Она спала столько, сколько могла, хотя ее дремота прерывалась тряской телеги. По ночам она лежала на набитых соломой тюфяках, а иногда просто на одеялах и плащах, разбросанных по земляному полу, слушая пьяную возню Северуса с Картумандуа. Иногда она бодрствовала всю ночь, пока не наступал рассвет. По крайней мере, она была одна в темноте. И если бы она оставалась бодрствовать, у нее было бы больше шансов забыться сном во время дневных невзгод.
Но когда она засыпала, каждый раз, просыпаясь, была разочарована возвращением в эту неуютную реальность, бесконечным, бессмысленным, прямым, как стрела, дорожным покрытием и тем фактом, что теперь она была одна, одна, если не считать матрон — и, возможно, ее матери, которая бросила ее, чтобы отправиться в Рим.
* * *
Наконец они приблизились к городу, окруженному стеной. Город был расположен у реки, на равнине, усеянной фермерскими хозяйствами. За городом круто поднимался склон холма с россыпью зданий по бокам и на вершине.
Городская стена была по меньшей мере в два раза выше Регины. Она была облицована квадратными плитками из серого сланца, но местами плитки сгнили или были содраны, обнажив сердцевину из больших бетонных блоков, перемежающихся слоями плоского красного кирпича. Конечно, рядом с великой северной Стеной она была карликом.
Они подошли к воротам, массивному сооружению с двумя цилиндрическими башнями, увенчанными зубцами. Там было два больших входа, через которые проходила дорога, и два боковых прохода поменьше, очевидно, предназначенных для людей. Но боковые проходы были завалены щебнем, а одна из больших арок обрушилась.
Перед воротами стоял мужчина, преграждая им путь. На нем были остатки солдатских доспехов — полоски потускневшего металла, удерживаемые на груди кожаными лентами со множеством заплаток. Он был вооружен — но всего лишь, как это ни комично, чем-то похожим на железную косу фермера. Северус вел переговоры. Как бывшему солдату, ему было проще поддерживать контакт с привратником, и они делились скучными, непонятными деталями назначений, званий и обязанностей.
Со стен наблюдали другие мужчины, вооруженные мечами и луками. Они задумчиво смотрели на Регину и Карту. Регина сидела, сгорбившись под своим плащом, пытаясь казаться бесформенной и незначительной.
Старому солдату или нет, Северусу пришлось заплатить пошлину, чтобы его впустили в город, на что он громко ворчал.
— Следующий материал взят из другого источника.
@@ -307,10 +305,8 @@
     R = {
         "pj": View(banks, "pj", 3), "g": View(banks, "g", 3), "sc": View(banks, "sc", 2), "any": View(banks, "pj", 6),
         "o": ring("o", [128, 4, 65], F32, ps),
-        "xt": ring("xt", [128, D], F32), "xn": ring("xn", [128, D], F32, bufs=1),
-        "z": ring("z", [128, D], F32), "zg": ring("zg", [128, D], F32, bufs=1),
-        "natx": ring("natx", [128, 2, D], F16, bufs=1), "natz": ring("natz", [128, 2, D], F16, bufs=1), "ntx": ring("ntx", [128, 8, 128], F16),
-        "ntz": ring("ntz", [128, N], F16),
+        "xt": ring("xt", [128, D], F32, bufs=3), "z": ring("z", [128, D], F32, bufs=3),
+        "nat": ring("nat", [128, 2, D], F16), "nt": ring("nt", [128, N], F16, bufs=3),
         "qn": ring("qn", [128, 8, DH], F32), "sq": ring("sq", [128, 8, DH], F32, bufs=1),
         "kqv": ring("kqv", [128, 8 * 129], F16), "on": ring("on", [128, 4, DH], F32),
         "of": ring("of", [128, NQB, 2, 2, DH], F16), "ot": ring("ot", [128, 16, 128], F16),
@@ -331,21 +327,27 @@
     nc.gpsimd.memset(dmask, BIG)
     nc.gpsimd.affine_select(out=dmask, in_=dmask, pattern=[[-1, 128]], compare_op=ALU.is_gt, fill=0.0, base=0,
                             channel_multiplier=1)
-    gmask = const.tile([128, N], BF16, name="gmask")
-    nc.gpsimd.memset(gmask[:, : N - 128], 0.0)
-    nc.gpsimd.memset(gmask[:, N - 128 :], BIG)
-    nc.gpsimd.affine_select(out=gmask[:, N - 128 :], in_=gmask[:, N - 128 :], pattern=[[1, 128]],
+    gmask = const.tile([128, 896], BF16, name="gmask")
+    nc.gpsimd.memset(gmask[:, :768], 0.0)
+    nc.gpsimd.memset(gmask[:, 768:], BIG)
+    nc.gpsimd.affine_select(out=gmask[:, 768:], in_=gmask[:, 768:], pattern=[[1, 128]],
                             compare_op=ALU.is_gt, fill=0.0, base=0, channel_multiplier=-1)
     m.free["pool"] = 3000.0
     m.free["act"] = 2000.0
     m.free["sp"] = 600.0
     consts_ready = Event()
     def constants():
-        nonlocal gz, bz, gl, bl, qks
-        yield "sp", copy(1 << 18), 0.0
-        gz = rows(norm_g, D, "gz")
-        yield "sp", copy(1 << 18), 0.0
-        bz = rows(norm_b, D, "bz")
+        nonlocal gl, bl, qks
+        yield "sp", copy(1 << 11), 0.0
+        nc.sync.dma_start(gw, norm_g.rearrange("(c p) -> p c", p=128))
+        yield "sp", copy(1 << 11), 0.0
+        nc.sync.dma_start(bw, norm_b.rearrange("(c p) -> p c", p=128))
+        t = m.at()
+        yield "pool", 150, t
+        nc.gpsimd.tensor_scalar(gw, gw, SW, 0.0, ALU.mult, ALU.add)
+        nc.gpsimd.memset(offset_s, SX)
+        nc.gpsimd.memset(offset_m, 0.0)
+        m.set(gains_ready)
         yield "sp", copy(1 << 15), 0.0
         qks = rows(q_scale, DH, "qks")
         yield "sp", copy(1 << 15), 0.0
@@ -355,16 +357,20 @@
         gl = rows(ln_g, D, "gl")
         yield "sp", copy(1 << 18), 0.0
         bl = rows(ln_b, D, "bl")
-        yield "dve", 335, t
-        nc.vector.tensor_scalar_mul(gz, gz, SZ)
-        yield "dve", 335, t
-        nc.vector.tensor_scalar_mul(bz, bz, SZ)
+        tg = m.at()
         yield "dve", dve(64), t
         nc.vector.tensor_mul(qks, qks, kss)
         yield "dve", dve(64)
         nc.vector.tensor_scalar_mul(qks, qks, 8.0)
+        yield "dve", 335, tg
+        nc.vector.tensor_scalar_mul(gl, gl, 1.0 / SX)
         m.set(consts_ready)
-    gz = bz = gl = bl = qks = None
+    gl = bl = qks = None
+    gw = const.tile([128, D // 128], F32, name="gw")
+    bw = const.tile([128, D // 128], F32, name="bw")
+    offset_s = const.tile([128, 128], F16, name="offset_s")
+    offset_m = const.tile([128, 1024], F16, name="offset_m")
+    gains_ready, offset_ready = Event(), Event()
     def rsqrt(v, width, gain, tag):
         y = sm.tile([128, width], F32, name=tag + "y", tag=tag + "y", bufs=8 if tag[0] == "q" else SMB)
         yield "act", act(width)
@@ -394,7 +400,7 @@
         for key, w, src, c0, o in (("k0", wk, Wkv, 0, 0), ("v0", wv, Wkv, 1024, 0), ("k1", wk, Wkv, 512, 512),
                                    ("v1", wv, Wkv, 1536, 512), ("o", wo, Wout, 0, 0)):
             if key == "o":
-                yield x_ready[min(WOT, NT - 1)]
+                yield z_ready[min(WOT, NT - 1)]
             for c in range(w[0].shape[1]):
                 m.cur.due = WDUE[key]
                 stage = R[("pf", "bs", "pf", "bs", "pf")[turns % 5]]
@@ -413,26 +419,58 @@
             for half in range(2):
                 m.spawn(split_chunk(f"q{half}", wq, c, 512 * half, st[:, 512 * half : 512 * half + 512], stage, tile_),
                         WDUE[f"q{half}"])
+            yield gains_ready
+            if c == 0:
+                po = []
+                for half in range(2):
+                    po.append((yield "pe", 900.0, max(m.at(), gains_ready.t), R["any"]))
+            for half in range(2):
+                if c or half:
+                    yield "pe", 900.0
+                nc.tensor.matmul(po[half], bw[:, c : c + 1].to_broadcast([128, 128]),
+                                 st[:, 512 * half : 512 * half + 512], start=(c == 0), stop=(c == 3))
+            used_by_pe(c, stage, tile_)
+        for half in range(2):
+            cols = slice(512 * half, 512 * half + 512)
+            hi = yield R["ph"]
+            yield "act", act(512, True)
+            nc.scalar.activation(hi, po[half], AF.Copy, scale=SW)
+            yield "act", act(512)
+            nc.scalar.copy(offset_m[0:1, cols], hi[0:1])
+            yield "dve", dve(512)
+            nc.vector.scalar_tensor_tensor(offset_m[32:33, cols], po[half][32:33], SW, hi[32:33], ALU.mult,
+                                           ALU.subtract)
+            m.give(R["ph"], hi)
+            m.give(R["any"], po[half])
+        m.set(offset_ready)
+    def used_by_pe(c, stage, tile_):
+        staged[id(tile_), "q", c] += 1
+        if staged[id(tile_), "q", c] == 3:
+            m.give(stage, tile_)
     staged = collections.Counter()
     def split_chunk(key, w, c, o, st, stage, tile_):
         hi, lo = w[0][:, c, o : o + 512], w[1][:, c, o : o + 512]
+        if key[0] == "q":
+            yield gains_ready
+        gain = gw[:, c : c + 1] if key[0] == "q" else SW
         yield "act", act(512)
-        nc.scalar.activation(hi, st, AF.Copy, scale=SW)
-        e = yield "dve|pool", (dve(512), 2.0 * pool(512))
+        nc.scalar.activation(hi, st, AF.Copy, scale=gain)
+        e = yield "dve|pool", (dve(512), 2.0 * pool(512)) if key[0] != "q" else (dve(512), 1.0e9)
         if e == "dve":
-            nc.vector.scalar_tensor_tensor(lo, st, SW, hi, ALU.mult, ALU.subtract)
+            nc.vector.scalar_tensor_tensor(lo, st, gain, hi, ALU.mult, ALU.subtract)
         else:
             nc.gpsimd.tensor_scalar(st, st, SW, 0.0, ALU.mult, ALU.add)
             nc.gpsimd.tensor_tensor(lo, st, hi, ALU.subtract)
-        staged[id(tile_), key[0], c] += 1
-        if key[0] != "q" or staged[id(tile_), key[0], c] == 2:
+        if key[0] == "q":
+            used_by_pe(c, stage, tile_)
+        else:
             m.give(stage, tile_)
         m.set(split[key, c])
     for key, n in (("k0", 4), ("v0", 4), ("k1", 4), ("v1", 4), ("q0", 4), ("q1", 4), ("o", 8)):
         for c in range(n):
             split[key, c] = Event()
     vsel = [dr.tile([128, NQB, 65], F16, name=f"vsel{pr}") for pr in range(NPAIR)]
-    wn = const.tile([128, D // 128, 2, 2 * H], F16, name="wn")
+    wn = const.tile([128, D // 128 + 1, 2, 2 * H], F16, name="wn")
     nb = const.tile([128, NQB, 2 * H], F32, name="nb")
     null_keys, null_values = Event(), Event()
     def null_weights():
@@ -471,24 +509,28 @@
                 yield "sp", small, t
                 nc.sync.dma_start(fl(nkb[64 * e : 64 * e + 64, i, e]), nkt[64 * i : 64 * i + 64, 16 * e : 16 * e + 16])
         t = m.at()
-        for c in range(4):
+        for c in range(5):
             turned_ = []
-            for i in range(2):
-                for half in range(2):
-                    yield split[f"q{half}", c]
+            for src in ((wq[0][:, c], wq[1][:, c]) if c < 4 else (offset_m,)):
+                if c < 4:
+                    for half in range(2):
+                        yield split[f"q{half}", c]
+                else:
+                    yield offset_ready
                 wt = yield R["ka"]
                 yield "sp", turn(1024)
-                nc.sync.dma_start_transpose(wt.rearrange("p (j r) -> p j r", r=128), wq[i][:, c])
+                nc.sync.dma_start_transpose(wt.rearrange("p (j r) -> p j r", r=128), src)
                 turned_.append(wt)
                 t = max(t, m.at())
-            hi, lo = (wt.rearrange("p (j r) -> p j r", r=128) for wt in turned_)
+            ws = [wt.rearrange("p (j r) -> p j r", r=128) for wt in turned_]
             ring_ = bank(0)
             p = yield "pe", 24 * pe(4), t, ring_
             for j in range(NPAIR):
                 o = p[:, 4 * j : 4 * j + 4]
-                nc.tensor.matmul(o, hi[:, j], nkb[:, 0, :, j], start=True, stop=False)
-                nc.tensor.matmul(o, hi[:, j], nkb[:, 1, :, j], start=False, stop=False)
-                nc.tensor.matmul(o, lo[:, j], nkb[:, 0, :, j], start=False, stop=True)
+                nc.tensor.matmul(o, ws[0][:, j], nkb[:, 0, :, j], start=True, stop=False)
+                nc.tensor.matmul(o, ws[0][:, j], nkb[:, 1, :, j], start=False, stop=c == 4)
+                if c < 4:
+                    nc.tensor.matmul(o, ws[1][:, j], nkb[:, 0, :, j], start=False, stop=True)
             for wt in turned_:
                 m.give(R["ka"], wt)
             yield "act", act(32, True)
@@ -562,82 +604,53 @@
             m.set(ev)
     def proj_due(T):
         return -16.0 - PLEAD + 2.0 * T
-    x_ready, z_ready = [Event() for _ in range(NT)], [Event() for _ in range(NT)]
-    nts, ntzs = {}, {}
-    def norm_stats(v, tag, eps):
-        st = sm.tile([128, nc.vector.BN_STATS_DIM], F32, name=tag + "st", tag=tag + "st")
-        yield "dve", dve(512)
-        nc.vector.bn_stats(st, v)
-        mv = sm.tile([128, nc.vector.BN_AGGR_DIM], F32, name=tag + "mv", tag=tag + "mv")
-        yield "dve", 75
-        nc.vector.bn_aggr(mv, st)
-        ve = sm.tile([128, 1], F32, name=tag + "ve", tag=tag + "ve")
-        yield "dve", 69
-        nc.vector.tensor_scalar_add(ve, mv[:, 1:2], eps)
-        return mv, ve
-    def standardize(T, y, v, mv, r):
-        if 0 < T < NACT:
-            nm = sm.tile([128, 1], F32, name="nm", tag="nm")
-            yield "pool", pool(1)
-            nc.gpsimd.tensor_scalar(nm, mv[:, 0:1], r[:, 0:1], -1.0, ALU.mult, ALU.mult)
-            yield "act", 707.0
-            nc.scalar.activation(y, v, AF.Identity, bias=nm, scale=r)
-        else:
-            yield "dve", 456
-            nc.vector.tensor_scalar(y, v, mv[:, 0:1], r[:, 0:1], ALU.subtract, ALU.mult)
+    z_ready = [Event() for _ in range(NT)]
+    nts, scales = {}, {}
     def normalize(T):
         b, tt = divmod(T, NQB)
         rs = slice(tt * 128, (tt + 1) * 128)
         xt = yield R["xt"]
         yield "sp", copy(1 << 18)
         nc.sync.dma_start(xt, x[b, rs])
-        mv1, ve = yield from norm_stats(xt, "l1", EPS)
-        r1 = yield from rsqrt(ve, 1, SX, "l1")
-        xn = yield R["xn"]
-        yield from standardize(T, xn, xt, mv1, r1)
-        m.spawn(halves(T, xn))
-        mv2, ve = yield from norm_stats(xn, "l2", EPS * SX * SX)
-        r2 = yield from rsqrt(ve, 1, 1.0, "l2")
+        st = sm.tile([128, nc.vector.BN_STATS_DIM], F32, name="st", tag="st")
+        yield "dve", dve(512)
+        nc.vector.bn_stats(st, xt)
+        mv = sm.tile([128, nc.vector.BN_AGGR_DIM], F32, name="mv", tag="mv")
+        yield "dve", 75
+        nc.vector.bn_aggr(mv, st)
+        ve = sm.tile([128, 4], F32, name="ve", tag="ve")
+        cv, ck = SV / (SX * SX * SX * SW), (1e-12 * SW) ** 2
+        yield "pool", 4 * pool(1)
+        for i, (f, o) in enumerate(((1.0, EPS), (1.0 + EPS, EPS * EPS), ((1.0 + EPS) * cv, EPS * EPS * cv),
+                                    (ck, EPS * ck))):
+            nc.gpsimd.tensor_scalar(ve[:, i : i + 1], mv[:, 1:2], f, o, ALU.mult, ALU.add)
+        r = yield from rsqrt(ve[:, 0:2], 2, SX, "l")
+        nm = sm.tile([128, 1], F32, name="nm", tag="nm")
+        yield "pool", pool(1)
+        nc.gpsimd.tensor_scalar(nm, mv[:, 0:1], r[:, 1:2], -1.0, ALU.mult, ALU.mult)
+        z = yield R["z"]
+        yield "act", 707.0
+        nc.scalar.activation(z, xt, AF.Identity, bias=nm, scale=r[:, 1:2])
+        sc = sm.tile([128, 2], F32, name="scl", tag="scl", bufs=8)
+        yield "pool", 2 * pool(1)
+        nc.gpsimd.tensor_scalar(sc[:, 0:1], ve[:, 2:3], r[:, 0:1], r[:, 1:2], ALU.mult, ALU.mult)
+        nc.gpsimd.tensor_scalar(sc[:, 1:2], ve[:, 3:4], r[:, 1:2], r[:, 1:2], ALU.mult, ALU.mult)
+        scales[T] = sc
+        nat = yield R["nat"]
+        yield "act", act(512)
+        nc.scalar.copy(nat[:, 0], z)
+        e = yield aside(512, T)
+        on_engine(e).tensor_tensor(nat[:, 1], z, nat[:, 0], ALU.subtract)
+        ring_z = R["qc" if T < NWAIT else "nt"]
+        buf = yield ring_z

Телега с грохотом въехала в ворота, подпрыгивая на обломках. Стена была достаточно толстой, чтобы ворота представляли собой нечто вроде туннеля, и стук лошадиных копыт отдавался коротким эхом.
Когда они снова вышли на свет, то оказались внутри города, но первым впечатлением Регины была зелень. По бокам от дороги почти каждый клочок земли был обработан, отдан под сады и огороды. Бродили животные: овцы, козы, куры, даже свинья копалась на разбитом участке дороги. Суетились люди, взрослые и дети ходили или бегали повсюду, все они были одеты в простые шерстяные туники и плащи. Стоял сильный запах животных, готовящейся пищи и еще более густая вонь, лежащая в основе всего этого, — вонь сточных вод.
Это совсем не было похоже на город. Это был кусочек сельской местности, отрезанный стеной. Но тут и там из зелени вырисовывались более величественные сооружения — арки, колонны, и к небу поднимались струйки дыма.
Под управлением Северуса телега осторожно двинулась вперед сквозь толпу.
Карта прошептала Регине: — Ну что ж, мы прибыли. Ты знаешь, где находишься? — Когда Регина не ответила, она спросила: — Тебе вообще все равно?
— Веруламиум, — огрызнулась Регина. — Я не глупая.
Карта улыбнулась. — Но я бы назвала его Верламионом. Это был город катувеллаунов, моего народа. В те дни, когда мы сражались с самим Цезарем, под командованием нашего великого короля Цимбелина...
— Я все это знаю. Итак, ты вернулась домой.
— Да. — Карта наклонилась и посмотрела ей в лицо. — Но это мой дом, — сказала она. — Теперь я не рабыня.
— Я должна быть твоей рабыней, Картумандуа?
— Нет. Но ты здесь гостья. Ты должна это помнить.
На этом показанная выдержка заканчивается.